##### TASK DATA #####
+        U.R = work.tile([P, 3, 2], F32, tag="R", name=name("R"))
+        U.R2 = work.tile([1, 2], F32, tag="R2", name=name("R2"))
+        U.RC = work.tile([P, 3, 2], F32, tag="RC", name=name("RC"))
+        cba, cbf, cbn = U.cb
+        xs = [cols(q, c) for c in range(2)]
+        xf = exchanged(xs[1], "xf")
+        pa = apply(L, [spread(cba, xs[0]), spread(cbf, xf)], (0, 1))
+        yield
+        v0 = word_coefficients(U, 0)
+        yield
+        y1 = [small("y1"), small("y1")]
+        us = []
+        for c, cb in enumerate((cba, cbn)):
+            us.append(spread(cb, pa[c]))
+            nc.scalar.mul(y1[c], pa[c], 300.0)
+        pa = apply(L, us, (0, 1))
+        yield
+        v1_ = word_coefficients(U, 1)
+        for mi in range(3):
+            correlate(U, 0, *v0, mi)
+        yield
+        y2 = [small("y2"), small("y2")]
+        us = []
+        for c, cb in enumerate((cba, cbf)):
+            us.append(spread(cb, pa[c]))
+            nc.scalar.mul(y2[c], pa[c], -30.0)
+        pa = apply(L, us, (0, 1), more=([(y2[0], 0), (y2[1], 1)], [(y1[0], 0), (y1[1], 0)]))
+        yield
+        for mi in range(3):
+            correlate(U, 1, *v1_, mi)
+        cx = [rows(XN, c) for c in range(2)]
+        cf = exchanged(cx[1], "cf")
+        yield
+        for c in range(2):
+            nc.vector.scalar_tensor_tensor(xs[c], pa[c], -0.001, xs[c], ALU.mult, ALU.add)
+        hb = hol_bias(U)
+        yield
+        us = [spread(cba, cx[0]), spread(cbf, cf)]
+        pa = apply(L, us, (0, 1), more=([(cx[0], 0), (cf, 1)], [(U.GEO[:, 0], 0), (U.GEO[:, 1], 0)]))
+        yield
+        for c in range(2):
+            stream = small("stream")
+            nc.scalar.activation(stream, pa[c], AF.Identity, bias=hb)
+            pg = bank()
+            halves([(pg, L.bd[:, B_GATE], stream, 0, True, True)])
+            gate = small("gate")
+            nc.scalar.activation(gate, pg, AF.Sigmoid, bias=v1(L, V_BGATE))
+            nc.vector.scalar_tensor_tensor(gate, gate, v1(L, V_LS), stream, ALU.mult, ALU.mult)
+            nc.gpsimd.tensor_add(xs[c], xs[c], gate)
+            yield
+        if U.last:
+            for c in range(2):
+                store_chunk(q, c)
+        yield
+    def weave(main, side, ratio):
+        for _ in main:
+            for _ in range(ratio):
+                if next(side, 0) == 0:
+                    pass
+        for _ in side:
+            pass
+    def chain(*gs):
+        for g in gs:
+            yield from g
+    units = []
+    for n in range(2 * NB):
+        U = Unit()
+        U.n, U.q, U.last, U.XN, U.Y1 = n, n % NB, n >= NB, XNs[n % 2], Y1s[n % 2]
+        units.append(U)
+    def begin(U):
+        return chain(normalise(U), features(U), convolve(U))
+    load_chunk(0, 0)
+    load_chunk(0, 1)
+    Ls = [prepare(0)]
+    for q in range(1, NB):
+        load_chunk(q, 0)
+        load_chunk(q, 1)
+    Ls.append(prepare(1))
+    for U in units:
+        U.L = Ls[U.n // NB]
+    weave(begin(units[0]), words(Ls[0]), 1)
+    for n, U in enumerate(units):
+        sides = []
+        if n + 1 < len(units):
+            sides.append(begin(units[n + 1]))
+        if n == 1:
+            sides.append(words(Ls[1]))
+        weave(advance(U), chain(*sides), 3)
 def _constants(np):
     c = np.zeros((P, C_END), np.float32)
#####
:: TO DO ::
Copy down every record, keeping each one exact.

:: TASK RESULT ::
+        U.R = work.tile([P, 3, 2], F32, tag="R", name=name("R"))
+        U.R2 = work.tile([1, 2], F32, tag="R2", name=name("R2"))
+        U.RC = work.tile([P, 3, 2], F32, tag="RC", name=name("RC"))
+        cba, cbf, cbn = U.cb
+        xs = [cols(q, c) for c in range(2)]
+        xf = exchanged(xs[1], "xf")
+        pa = apply(L, [spread(cba, xs[0]), spread(cbf, xf)], (0, 1))
+        yield
+        v0 = word_coefficients(U, 0)
+        yield
+        y1 = [small("y1"), small("y1")]
+        us = []
+        for c, cb in enumerate((cba, cbn)):
+            us.append(spread(cb, pa[c]))
+            nc.scalar.mul(y1[c], pa[c], 300.0)
+        pa = apply(L, us, (0, 1))
+        yield
+        v1_ = word_coefficients(U, 1)
+        for mi in range(3):
+            correlate(U, 0, *v0, mi)
+        yield
+        y2 = [small("y2"), small("y2")]
+        us = []
+        for c, cb in enumerate((cba, cbf)):
+            us.append(spread(cb, pa[c]))
+            nc.scalar.mul(y2[c], pa[c], -30.0)
+        pa = apply(L, us, (0, 1), more=([(y2[0], 0), (y2[1], 1)], [(y1[0], 0), (y1[1], 0)]))
+        yield
+        for mi in range(3):
+            correlate(U, 1, *v1_, mi)
+        cx = [rows(XN, c) for c in range(2)]
+        cf = exchanged(cx[1], "cf")
+        yield
+        for c in range(2):
+            nc.vector.scalar_tensor_tensor(xs[c], pa[c], -0.001, xs[c], ALU.mult, ALU.add)
+        hb = hol_bias(U)
+        yield
+        us = [spread(cba, cx[0]), spread(cbf, cf)]
+        pa = apply(L, us, (0, 1), more=([(cx[0], 0), (cf, 1)], [(U.GEO[:, 0], 0), (U.GEO[:, 1], 0)]))
+        yield
+        for c in range(2):
+            stream = small("stream")
+            nc.scalar.activation(stream, pa[c], AF.Identity, bias=hb)
+            pg = bank()
+            halves([(pg, L.bd[:, B_GATE], stream, 0, True, True)])
+            gate = small("gate")
+            nc.scalar.activation(gate, pg, AF.Sigmoid, bias=v1(L, V_BGATE))
+            nc.vector.scalar_tensor_tensor(gate, gate, v1(L, V_LS), stream, ALU.mult, ALU.mult)
+            nc.gpsimd.tensor_add(xs[c], xs[c], gate)
+            yield
+        if U.last:
+            for c in range(2):
+                store_chunk(q, c)
+        yield
+    def weave(main, side, ratio):
+        for _ in main:
+            for _ in range(ratio):
+                if next(side, 0) == 0:
+                    pass
+        for _ in side:
+            pass
+    def chain(*gs):
+        for g in gs:
+            yield from g
+    units = []
+    for n in range(2 * NB):
+        U = Unit()
+        U.n, U.q, U.last, U.XN, U.Y1 = n, n % NB, n >= NB, XNs[n % 2], Y1s[n % 2]
+        units.append(U)
+    def begin(U):
+        return chain(normalise(U), features(U), convolve(U))
+    load_chunk(0, 0)
+    load_chunk(0, 1)
+    Ls = [prepare(0)]
+    for q in range(1, NB):
+        load_chunk(q, 0)
+        load_chunk(q, 1)
+    Ls.append(prepare(1))
+    for U in units:
+        U.L = Ls[U.n // NB]
+    weave(begin(units[0]), words(Ls[0]), 1)
+    for n, U in enumerate(units):
+        sides = []
+        if n + 1 < len(units):
+            sides.append(begin(units[n + 1]))
+        if n == 1:
+            sides.append(words(Ls[1]))
+        weave(advance(U), chain(*sides), 3)
 def _constants(np):
     c = np.zeros((P, C_END), np.float32)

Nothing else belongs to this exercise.